Les mutuelles étudiantes sont de nouveau sur la sellette. Cette fois,
ce sont leurs pratiques commerciales jugées agressives qui sont
dénoncées par l'UFC-Que choisir.
Cet été, une journaliste de la principale association de défense des
consommateurs, Léa Billon, s'est fait recruter par la Smerep, la
première mutuelle étudiante régionale (182 000 affiliés en
Ile-de-France), pour devenir agent commercial et démarcher de nouveaux
adhérents sur les campus, à la rentrée.
Elle raconte, dans un article publié sur le site de l'association
le 25 septembre, ses cinq jours de formation, en compagnie d'une
cinquantaine de jeunes comme elle, et d'initiation à des méthodes
commerciales pour le moins agressives, voire mensongères.
Les mutuelles, organismes privés, sont le passage obligé pour tout
étudiant devant s'affilier à la Sécurité sociale puisqu'elles ont
obtenu, de la Caisse nationale d'assurance maladie (CNAM), une
délégation de service public pour gérer le régime étudiant.
« EXASPÉRER LE CAMP D'EN FACE »
Pour chaque jeune inscrit par son intermédiaire à la « sécu »
– moyennant une cotisation de 213 euros –, la mutuelle perçoit, de la
CNAM, une « remise de gestion » de 52 euros par an, ce qui représente,
au total, un pactole de 95 millions d'euros que se partagent âprement
deux réseaux, La Mutuelle des étudiants (LMDE, administrée par l'UNEF)
et Emevia, qui regroupe dix mutuelles régionales, dont la Smerep.
De plus, jouant de la confusion entre ce rôle public et leur objectif
commercial de société privée, elles en profitent pour faire valoir et
placer leur complémentaire santé, qui est facultative.
Léa Billon a dû passer pas moins de trois entretiens pour se faire
embaucher comme vendeuse, ce qui est beaucoup pour un simple job
étudiant. « On vous teste d'entrée pour savoir jusqu'où vous êtes
prêt à aller, par exemple si vous sauriez imaginer un scénario pour
aller créer un scandale devant le stand de la LMDE concurrente, en
faisant tout pour exaspérer le camp d'en face sans jamais répondre aux
insultes », se souvient-elle.
En cette rentrée 2014, la LMDE est en effet en fâcheuse posture
puisque placée sous administration provisoire suite à des difficultés
financières. La Smerep n'hésite pas à tirer parti de cette faiblesse.

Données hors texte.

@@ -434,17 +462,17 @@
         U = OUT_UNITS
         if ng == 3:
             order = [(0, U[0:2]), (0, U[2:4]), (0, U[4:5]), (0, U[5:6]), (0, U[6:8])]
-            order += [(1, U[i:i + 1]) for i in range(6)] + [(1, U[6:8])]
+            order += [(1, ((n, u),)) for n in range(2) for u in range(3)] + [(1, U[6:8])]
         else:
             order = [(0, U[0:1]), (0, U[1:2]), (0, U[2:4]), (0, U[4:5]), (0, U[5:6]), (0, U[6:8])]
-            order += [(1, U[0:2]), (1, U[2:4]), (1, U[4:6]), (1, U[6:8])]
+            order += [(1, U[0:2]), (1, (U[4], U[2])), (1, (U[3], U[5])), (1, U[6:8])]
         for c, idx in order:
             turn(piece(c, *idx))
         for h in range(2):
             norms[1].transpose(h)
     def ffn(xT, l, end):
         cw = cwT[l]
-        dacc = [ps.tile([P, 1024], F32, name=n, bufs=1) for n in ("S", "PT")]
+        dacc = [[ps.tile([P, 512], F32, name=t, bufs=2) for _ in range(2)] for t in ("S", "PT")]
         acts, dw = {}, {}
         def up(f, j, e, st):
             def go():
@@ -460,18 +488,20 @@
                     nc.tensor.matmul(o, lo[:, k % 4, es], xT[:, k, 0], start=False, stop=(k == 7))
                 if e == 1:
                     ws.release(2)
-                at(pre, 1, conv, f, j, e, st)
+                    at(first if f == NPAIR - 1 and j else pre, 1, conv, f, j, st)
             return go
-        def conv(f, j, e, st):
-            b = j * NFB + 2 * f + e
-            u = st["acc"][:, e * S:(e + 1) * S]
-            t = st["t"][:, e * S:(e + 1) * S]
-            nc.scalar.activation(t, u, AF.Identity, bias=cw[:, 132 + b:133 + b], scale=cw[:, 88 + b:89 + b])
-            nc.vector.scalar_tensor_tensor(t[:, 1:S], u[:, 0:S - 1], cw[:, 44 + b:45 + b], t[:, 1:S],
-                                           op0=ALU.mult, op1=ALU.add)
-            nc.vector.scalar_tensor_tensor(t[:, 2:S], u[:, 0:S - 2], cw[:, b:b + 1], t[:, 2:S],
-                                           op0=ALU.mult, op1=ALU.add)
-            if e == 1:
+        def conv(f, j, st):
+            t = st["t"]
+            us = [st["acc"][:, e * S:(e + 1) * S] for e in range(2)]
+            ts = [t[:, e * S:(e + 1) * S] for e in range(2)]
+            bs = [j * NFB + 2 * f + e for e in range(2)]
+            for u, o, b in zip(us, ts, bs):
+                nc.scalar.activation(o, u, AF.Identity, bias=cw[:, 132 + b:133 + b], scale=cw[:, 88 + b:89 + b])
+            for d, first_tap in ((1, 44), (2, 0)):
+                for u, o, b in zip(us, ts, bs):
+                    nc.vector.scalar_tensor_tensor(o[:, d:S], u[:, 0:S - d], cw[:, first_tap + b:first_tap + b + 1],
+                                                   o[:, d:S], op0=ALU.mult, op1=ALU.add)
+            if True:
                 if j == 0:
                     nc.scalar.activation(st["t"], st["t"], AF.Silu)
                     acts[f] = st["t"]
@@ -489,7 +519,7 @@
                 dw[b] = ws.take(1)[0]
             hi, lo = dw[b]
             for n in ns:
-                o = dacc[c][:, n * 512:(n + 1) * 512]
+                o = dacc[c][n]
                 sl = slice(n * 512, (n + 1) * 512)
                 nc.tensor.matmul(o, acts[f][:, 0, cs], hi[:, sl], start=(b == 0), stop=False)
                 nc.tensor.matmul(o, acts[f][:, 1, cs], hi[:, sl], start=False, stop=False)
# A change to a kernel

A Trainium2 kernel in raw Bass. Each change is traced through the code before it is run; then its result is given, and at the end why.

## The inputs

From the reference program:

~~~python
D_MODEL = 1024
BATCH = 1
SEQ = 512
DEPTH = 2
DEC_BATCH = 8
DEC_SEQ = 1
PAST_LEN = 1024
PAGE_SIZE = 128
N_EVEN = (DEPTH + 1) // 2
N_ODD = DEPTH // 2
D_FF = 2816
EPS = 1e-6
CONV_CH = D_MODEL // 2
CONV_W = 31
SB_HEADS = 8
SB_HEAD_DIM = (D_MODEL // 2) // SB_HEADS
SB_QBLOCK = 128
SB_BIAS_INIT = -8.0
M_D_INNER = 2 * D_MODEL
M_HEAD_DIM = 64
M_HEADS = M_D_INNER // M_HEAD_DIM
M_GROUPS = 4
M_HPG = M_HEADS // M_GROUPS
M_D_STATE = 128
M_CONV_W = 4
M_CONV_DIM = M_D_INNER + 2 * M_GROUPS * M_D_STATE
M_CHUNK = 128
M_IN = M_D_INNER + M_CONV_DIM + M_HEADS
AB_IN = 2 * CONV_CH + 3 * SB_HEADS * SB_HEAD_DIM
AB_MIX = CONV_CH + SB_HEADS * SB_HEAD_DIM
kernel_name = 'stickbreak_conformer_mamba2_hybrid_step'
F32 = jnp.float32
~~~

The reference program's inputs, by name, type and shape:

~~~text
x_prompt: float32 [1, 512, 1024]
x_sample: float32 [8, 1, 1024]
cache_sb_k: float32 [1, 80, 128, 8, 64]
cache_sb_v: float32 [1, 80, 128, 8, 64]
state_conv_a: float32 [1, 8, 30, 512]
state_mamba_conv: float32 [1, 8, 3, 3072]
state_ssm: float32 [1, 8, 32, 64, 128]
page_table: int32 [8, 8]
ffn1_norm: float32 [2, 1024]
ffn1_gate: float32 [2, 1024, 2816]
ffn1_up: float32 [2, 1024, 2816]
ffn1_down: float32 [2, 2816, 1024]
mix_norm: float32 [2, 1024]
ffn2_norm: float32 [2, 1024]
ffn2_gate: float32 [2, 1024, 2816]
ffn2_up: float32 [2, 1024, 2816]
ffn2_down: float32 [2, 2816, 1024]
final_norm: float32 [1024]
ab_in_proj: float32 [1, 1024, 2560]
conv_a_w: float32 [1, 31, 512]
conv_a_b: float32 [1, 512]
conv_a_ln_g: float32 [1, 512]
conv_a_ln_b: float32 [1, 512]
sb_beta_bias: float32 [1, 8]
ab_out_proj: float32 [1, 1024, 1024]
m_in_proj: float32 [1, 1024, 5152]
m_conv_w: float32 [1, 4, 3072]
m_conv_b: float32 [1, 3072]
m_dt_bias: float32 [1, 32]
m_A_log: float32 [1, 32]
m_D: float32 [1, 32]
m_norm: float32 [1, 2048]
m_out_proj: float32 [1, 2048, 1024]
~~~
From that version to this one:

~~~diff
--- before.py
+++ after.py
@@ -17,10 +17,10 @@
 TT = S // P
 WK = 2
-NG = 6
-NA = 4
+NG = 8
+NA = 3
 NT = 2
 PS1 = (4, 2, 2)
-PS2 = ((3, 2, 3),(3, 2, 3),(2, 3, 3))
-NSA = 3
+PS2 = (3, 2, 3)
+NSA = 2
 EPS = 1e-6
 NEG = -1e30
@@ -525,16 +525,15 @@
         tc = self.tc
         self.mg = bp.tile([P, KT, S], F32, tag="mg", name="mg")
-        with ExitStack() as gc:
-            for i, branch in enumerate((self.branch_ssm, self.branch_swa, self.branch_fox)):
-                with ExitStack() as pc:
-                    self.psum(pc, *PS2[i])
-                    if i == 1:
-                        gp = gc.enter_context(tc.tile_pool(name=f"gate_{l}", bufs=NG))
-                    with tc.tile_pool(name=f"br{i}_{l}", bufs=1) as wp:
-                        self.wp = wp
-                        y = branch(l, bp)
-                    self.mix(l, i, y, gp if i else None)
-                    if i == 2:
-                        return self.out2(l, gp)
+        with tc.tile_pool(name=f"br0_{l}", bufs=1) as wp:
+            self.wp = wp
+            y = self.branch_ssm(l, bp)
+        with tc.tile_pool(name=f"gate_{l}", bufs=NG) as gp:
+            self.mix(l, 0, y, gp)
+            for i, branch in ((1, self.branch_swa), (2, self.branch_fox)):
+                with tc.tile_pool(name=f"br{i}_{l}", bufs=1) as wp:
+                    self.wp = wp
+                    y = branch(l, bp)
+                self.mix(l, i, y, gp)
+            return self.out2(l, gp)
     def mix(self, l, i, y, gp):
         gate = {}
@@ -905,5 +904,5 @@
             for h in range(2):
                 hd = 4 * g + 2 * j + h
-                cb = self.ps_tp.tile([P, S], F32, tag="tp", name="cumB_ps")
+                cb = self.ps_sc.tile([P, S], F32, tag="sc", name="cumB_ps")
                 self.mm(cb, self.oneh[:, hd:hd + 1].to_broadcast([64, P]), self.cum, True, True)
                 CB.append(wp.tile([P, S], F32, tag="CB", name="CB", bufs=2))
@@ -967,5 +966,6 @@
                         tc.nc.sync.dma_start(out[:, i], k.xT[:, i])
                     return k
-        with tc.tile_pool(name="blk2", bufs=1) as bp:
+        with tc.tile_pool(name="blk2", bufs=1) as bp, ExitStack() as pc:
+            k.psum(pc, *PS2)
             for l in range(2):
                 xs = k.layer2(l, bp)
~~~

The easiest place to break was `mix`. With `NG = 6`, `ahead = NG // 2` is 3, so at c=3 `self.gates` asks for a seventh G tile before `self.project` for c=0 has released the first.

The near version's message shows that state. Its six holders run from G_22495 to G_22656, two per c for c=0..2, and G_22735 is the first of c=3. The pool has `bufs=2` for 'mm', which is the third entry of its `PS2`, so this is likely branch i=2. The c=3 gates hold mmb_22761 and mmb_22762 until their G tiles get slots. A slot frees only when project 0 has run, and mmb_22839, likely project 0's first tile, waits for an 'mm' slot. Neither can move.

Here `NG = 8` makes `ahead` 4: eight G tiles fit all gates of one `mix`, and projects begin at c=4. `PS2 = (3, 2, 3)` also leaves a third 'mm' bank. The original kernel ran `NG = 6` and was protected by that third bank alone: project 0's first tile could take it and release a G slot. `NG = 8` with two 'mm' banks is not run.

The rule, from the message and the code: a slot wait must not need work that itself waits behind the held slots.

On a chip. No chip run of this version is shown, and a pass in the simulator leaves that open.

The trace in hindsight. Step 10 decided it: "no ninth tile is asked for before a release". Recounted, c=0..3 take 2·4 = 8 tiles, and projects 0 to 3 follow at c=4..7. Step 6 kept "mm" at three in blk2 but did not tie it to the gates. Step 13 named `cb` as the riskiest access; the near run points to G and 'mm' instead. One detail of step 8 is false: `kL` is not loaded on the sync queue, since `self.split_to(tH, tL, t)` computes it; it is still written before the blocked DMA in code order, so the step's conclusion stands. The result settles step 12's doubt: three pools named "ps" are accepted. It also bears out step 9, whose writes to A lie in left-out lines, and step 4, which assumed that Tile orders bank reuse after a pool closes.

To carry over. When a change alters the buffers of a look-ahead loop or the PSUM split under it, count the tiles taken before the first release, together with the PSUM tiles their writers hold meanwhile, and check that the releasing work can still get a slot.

Cela est même allé jusqu'à des échauffourées, fin juillet, sur le campus
de Nanterre : « Ce sont nos commerciaux qui ont été agressés physiquement par ceux de la LMDE », soutient
Annie Coutarel, directrice générale de la Smerep, qui a tout de même
édité un tract « LMDE en crise » pour raconter par le menu les déboires
de sa rivale.
« CONSIGNE : NE PAS LAISSER LE CHOIX »
Durant la formation intensive, les stagiaires en uniforme – jean et
T-shirt blanc – se livrent à des jeux de rôle où il faut se montrer
offensif en utilisant, comme le raconte Léa Billon, des phrases toujours
affirmatives, comme « il te faut cette complémentaire », évitant soigneusement de proposer une alternative avec des propositions comme « veux-tu souscrire ? ».
« La consigne est de ne pas laisser le choix »,
témoigne-t-elle. Ces apprentis commerciaux sont aussi encouragés à
vendre l'assurance responsabilité civile de la Smerep (27 euros) et
incités à prétendre qu'elle est obligatoire, ce qui n'est pas le cas, la
plupart des jeunes étant déjà couverts par celle de leurs parents ou de
leur logement.
« L'astuce est de vendre le 'pack Smerep' sous le nom d''assurance étudiante' », raconte Léa Billon. Sollicitée, Annie Coutarel dément « l'interprétation négative des faits » par la journaliste et s'interroge sur l'éventualité de porter plainte pour diffamation. « Sur
les 1 000 établissements que compte l'Ile-de-France, nous sommes
présents sur 200, avec l'accord des chefs d'établissements qui sont
vigilants sur les informations que nous diffusons. A Paris-VII Diderot,
par exemple, nous n'avons pas le droit de vendre nos complémentaires », affirme-t-elle.